▶ [PROBLEM DETAILS] Report back every line of the entries that contains "xcount", exactly as written.

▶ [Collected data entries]

================

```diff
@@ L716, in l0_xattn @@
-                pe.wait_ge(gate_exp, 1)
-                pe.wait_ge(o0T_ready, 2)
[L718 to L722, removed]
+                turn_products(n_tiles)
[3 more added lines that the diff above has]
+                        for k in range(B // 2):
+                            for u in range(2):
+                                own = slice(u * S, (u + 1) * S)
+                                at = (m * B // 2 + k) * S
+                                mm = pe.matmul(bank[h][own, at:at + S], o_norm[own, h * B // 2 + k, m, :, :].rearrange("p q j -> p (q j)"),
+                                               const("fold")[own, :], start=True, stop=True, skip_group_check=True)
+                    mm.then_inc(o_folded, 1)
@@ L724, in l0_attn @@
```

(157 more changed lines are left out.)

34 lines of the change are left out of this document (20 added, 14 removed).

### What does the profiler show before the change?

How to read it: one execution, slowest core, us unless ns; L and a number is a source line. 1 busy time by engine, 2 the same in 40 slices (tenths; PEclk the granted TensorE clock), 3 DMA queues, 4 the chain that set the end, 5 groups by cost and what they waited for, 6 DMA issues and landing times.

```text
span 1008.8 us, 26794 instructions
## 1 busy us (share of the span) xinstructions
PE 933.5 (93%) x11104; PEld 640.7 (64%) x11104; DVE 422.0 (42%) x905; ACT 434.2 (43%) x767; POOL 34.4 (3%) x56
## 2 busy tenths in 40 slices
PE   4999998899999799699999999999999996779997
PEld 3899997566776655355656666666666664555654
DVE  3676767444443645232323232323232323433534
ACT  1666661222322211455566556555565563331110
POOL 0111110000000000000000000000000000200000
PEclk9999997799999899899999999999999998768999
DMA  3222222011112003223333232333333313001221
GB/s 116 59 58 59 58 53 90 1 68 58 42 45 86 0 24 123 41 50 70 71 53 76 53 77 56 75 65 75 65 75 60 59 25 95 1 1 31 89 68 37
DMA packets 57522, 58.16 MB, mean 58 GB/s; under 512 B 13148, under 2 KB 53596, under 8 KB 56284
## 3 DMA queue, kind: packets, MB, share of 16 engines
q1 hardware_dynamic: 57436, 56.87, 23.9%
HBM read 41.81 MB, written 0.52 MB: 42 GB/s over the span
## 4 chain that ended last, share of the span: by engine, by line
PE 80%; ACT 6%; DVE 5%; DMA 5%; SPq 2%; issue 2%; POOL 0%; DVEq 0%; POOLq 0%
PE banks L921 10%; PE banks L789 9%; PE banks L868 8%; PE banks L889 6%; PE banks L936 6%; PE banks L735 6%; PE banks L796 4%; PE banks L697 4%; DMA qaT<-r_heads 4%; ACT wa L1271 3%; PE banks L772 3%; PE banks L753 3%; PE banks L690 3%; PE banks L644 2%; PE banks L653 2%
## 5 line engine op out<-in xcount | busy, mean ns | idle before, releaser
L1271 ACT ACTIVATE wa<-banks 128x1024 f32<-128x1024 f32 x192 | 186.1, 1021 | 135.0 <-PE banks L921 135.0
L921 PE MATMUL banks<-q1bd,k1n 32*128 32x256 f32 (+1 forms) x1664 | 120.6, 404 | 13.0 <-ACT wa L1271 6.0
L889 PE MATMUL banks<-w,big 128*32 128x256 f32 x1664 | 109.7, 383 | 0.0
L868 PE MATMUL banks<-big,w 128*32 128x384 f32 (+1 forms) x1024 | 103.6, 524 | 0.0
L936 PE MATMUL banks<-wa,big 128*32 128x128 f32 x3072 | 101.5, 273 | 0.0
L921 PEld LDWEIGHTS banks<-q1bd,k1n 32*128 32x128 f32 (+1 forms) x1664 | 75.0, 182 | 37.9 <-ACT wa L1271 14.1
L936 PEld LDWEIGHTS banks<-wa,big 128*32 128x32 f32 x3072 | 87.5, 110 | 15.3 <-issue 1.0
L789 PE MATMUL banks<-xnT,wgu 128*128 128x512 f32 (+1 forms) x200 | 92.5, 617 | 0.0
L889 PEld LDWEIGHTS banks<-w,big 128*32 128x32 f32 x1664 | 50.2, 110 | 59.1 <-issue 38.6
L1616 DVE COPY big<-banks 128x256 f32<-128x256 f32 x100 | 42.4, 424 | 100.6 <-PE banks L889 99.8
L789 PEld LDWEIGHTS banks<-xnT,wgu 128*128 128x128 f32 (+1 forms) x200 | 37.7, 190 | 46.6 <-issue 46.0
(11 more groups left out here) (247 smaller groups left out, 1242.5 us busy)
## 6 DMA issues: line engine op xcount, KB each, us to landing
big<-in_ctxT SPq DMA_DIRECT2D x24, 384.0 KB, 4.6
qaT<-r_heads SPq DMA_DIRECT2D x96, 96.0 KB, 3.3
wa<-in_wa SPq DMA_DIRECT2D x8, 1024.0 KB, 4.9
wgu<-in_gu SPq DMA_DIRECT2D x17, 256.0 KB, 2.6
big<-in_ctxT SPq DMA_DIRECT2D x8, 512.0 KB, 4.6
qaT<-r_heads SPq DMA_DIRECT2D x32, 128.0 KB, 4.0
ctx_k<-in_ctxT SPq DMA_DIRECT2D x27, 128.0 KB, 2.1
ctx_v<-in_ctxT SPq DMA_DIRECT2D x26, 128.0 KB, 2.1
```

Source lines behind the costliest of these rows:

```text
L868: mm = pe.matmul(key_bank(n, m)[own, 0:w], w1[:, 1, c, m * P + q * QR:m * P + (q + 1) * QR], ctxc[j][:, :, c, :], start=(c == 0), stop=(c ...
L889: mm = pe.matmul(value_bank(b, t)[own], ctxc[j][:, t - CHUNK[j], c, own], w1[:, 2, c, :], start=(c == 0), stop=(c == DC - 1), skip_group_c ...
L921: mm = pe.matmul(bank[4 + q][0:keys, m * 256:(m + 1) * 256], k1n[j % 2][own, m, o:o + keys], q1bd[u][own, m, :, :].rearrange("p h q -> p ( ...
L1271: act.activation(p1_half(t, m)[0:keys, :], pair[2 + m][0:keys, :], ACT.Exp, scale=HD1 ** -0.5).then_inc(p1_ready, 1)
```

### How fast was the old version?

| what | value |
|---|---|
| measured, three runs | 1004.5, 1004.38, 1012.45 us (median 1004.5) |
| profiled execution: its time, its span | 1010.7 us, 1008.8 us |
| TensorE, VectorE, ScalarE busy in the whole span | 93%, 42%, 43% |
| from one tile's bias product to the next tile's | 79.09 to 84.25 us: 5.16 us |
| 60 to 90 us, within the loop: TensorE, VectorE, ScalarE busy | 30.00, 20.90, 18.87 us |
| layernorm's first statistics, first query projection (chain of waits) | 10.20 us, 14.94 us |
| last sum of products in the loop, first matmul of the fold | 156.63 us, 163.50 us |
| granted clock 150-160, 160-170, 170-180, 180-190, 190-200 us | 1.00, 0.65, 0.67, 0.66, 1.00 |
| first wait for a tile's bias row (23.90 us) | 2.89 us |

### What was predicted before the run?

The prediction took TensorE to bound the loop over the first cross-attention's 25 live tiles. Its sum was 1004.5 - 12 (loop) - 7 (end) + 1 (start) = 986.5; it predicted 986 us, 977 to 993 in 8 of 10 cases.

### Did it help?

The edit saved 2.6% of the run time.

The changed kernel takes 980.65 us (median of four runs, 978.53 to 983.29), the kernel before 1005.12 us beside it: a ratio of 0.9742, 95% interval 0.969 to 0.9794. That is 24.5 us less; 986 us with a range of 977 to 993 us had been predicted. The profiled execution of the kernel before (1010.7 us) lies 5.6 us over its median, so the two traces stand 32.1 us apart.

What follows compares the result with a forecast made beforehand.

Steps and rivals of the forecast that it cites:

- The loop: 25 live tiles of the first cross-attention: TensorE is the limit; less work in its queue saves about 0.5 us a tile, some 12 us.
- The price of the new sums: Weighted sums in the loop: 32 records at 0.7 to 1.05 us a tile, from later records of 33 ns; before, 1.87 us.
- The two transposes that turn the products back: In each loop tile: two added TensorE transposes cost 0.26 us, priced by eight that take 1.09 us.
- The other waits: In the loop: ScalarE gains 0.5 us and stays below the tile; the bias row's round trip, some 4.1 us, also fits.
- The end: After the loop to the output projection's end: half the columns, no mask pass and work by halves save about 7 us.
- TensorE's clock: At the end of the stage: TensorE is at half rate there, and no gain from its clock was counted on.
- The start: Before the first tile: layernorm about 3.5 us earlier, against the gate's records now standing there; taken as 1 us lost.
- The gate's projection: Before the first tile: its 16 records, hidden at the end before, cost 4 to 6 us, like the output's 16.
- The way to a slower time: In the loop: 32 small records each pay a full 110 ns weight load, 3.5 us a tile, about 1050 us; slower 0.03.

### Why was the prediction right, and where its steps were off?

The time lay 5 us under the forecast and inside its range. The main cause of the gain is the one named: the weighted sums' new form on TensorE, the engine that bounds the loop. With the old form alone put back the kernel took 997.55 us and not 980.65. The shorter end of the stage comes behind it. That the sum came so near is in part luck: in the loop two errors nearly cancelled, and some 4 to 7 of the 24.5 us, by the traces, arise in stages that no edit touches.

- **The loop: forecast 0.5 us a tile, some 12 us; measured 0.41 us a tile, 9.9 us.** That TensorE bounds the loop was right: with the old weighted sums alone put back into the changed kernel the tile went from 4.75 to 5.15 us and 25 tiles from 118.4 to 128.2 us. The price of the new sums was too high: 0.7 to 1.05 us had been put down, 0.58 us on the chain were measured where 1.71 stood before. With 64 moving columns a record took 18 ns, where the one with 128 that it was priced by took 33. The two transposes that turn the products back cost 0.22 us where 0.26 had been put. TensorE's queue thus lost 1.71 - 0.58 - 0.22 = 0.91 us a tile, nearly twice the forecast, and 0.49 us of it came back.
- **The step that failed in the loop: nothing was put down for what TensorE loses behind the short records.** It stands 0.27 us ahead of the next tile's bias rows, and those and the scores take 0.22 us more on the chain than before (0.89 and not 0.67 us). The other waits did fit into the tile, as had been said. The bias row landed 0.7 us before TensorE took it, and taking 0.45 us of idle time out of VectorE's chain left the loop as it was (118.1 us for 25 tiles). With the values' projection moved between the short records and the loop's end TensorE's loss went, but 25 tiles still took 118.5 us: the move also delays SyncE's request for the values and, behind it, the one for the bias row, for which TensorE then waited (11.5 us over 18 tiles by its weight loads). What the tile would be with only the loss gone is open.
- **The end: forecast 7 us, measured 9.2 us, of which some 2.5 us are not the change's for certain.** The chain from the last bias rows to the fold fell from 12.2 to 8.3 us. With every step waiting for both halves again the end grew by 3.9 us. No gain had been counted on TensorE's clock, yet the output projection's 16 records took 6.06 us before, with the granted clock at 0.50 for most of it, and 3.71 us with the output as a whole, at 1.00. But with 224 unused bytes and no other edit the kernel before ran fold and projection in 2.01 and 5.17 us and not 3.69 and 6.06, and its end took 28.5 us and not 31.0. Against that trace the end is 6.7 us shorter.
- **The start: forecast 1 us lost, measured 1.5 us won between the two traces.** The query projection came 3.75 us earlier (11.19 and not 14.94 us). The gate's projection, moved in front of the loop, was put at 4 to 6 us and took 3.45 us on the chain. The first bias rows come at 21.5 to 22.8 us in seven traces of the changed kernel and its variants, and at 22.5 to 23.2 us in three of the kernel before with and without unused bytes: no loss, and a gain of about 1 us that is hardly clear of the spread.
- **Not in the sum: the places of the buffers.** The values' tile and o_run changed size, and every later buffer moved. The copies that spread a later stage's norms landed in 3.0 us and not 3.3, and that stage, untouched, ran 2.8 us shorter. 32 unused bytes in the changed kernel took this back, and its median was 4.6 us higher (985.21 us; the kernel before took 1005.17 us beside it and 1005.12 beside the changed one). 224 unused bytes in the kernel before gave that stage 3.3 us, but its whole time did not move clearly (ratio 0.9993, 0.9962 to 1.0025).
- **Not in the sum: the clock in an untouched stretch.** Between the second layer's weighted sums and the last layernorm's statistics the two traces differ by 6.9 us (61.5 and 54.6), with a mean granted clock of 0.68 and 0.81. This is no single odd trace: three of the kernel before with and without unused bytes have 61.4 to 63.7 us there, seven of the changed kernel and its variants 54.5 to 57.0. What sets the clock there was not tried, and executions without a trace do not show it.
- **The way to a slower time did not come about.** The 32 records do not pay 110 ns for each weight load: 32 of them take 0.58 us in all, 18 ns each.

================

▶ [EXERCISE SOLUTION]
## 5 line engine op out<-in xcount | busy, mean ns | idle before, releaser
## 6 DMA issues: line engine op xcount, KB each, us to landing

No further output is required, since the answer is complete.